14. Pantas Untuk Dipercayakan

3.6K 337 5
                                    

Jam pulang kantor membubarkan karyawan. Daerah Sudirman kembali diramaikan dengan hiruk pikuk pekerja. Mereka tak sesegar pagi hari. Wajahnya kusut. Langkahnya lunglai. Di antara dari mereka mungkin ada yang lagi pusing karena kerjaan yang salah, dimarahi atasan, bahkan mungkin baru saja mendapatkan pujian. Tidak ada yang tahu nasib pekerjaan kita ke depan. Sudah bekerja dengan baik pun ada kemungkinan disalahkan. Adapula, mereka yang kinerjanya tidak baik namun pandai bersilat lidah, bisa mendapatkan pujian. Dunia kerja di ibu kota memang kejam. Lebih kejam dari ibu tiri.

Barina masih berkelut dengan pekerjaan di saat karyawan satu-persatu meninggalkan kantor. Hanya lampu dia dan ruangan Doni yang masih menyala. Doni keluar ruangan untuk mengecek karyawan. Tak ada yang masih di kantor selain Barina. Lelaki itu menghampiri dia. "Belum pulang, Bar?"

"Belum, Pak," jawabnya sambil menekan kalkulator. Matanya fokus ke layar komputer yang menampilkan deretan angka.

"Kamu lagi mengerjakan apa?" tanya Doni sambil melihat layar komputer Barina.

"Pajak, Pak."

Doni mengangguk. "PPh 21, ya?"

"Iya, Pak." Barina menjawab singkat.

"Kamu lembur kalau mengerjakan pajak." Doni berusaha untuk menemani gadis itu.

Barina tak menjawab. Jemarinya sibuk menekan tombol kalkulator dan matanya tetap fokus.

Doni merasa gadis itu tidak ingin diganggu. Dia kembali ke ruangan, melanjutkan memeriksa pekerjaan enginer.

Setengah jam berlalu. Akhirnya Barina menyelesaikan laporan PPh 21 untuk dilaporkan esok hari. Dia merenggangkan tubuh yang terasa kaku. Dia pun melakukan gerakan yoga.

Mendengar suara Barina, Doni keluar ruangan. "Udah selesai, Bar?" tanyanya.

Barina menoleh ke lelaki itu. Dia berdiri dengan kemeja dikeluarkan. Kedua tangannya di masukkan ke dalam saku celana. Lengan baju dilipat sampai siku. "Udah, Pak."

Doni mengangguk lalu kembali ke ruangan. Tak lama dia kembali dengan dua kaleng minuman di tangannya. "Mau temani saya ngobrol di roof top?"

Barina tak langsung menjawab. Dia memikirkan dampak baik buruknya.

"Sebentar aja," ucap lelaki mencoba meyakinkan Barina.

Barina kembali berpikir. Mungkin nggak masalah kalau bentar, kali, ya. Gue juga lagi suntuk di rumah. Otak gue juga capek. "Ya udah. Saya beresin meja dulu."

"Oke." Doni kembali ke ruangan mengambil sesuatu.

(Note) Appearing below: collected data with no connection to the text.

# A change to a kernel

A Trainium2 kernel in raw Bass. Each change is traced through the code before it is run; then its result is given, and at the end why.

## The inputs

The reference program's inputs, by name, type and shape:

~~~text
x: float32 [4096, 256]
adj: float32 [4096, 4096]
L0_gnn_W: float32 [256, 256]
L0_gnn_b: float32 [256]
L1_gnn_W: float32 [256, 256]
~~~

Barina mengakhiri kegiatan beres-beres meja dengan mematikan komputer dan lampu. Dia meraih tas lalu berdiri di depan pintu ruangan Doni.

Lelaki itu keluar sambil menenteng kantong plastik.

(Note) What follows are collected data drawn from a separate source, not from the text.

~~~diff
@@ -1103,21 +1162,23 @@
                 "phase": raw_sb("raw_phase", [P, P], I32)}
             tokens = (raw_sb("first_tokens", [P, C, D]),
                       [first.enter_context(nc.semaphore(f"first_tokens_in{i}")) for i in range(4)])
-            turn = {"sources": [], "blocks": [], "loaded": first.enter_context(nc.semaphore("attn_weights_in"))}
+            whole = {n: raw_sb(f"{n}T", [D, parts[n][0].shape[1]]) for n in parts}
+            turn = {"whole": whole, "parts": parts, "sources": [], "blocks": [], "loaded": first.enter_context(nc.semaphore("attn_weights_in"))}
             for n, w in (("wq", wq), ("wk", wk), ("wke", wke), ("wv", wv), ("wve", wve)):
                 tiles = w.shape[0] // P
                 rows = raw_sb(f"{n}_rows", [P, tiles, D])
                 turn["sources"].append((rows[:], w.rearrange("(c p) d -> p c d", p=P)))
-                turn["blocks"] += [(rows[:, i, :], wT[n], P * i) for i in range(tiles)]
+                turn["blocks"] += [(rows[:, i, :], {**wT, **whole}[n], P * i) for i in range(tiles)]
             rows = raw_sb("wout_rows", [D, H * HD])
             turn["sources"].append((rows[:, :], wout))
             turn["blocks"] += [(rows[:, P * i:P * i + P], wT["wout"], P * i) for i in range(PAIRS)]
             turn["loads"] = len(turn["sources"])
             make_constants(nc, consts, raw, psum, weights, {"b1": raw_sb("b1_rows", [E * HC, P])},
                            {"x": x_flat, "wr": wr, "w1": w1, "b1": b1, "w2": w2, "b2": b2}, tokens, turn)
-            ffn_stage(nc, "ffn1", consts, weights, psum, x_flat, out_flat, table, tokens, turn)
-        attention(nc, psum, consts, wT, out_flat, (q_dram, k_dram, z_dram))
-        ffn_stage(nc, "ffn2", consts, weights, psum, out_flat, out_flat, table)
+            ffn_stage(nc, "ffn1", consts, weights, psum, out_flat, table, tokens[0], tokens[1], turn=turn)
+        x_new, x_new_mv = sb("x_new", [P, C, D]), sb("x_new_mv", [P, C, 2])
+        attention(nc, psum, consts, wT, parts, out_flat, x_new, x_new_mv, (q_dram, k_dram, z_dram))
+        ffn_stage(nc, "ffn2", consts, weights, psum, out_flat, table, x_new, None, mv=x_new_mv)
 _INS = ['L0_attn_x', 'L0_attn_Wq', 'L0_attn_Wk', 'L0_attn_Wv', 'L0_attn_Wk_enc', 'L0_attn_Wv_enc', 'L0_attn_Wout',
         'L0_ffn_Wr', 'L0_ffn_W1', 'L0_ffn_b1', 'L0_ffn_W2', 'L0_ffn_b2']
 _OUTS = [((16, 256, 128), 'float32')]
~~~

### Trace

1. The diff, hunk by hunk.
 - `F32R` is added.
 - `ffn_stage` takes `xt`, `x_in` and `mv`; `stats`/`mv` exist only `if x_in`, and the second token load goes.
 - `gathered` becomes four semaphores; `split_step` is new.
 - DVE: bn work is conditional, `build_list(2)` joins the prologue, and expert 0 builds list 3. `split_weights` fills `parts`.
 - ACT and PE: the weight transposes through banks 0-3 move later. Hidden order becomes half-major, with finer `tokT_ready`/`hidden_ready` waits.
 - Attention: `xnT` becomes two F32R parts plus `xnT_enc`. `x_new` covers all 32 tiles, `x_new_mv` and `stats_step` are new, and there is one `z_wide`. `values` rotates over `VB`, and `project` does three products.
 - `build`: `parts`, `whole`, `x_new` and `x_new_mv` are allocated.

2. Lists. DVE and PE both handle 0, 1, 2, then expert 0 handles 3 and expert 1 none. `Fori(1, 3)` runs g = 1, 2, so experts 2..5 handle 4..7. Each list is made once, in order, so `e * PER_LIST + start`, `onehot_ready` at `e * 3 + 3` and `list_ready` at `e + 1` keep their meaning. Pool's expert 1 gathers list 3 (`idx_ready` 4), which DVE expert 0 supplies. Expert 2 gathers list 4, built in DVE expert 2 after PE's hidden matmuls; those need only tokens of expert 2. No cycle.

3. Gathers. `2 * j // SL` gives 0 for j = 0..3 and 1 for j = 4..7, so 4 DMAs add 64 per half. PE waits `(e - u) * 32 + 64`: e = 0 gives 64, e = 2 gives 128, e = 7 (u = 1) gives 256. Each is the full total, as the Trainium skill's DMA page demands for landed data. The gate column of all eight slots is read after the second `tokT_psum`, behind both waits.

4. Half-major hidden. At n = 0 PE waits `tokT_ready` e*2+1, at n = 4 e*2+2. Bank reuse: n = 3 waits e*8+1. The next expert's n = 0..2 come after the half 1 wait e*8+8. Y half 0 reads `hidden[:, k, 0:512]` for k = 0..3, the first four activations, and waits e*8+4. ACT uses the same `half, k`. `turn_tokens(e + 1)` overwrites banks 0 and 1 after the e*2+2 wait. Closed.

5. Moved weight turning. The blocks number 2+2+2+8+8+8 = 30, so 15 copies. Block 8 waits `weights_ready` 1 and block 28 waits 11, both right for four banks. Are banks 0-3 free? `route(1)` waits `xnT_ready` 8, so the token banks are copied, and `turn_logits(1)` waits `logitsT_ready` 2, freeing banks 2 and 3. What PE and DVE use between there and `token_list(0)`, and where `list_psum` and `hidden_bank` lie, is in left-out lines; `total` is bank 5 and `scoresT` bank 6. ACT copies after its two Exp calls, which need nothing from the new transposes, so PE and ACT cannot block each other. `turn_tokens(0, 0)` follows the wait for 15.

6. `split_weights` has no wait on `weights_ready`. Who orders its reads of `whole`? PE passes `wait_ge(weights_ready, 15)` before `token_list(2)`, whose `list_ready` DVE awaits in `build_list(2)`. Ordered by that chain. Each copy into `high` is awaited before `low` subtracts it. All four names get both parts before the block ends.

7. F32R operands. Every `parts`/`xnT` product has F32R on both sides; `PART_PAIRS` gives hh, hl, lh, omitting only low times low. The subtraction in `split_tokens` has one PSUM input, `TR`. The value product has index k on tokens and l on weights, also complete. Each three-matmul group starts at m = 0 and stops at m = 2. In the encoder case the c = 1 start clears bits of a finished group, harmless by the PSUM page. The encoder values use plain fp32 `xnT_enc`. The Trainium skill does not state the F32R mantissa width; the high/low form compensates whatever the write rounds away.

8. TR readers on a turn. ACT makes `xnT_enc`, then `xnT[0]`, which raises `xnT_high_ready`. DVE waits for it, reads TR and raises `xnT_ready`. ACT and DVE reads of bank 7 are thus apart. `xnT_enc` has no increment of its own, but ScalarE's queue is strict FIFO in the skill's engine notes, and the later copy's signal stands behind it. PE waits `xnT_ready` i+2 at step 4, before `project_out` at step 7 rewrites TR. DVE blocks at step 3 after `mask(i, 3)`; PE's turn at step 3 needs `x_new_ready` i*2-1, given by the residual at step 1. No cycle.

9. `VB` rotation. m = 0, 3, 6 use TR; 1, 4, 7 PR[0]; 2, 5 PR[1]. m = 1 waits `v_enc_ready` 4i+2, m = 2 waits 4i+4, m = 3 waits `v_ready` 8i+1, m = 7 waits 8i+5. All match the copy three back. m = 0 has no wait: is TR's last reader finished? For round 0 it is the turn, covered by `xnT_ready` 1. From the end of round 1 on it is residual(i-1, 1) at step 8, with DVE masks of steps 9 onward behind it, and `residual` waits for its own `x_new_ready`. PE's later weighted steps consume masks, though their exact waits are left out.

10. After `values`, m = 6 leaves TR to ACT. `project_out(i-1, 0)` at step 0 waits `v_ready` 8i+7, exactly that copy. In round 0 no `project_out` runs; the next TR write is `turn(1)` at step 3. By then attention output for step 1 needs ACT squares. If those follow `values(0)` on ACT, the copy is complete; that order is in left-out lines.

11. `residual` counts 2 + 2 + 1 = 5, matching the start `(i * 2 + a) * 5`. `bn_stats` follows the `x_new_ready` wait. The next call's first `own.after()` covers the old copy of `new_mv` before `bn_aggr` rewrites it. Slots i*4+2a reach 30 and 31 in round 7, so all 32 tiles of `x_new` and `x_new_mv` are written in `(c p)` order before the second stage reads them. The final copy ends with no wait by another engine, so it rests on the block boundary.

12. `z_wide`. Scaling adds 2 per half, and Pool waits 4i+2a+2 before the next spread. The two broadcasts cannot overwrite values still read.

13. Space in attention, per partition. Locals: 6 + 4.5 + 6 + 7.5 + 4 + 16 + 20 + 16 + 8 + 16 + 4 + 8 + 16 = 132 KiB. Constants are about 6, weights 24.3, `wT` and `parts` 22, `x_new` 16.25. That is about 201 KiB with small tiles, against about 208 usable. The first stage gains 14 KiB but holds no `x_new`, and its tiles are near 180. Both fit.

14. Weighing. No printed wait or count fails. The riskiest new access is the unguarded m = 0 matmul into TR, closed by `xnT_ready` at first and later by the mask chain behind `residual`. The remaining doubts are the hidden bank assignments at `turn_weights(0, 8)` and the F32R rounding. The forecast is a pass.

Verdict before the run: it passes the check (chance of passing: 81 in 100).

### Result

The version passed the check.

Barina mengerutkan kening melihat tentengan itu. "Bawa apa aja?"

Doni mengangkat kantong plastik. "Minuman kaleng dan kacang asin. Dulu waktu SMA kita sering makan kacang asin pas selesai rapat OSIS." Dia tertawa. "Ingat?"

Barina tersenyum. Enggak mungkin gue nggak ingat. Barina mengangguk.

"Yuk!" Doni melangkah lebih dulu setelah mematikan lampu ruangan dan mengunci pintu. Dari belakang Barina mengikutinya.

Mereka duduk selonjor di roof top. Tidak peduli kotor atau tidak. Doni membuka minuman kaleng untuk Barina dan untuknya. Kemudian, membuka bungkusan kacang asin, dimakan satu-persatu.

Mereka hening sesaat. Hanya suara kerongkongan yang mendorong minuman masuk ke dalam perut, suara bungkusan kacang yang nyaring dan suara kulit kacang yang terbelah dua. Langit malam itu sangat cerah. Bintang bertebaran. Bulan pun terang menerangi malam yang ramai.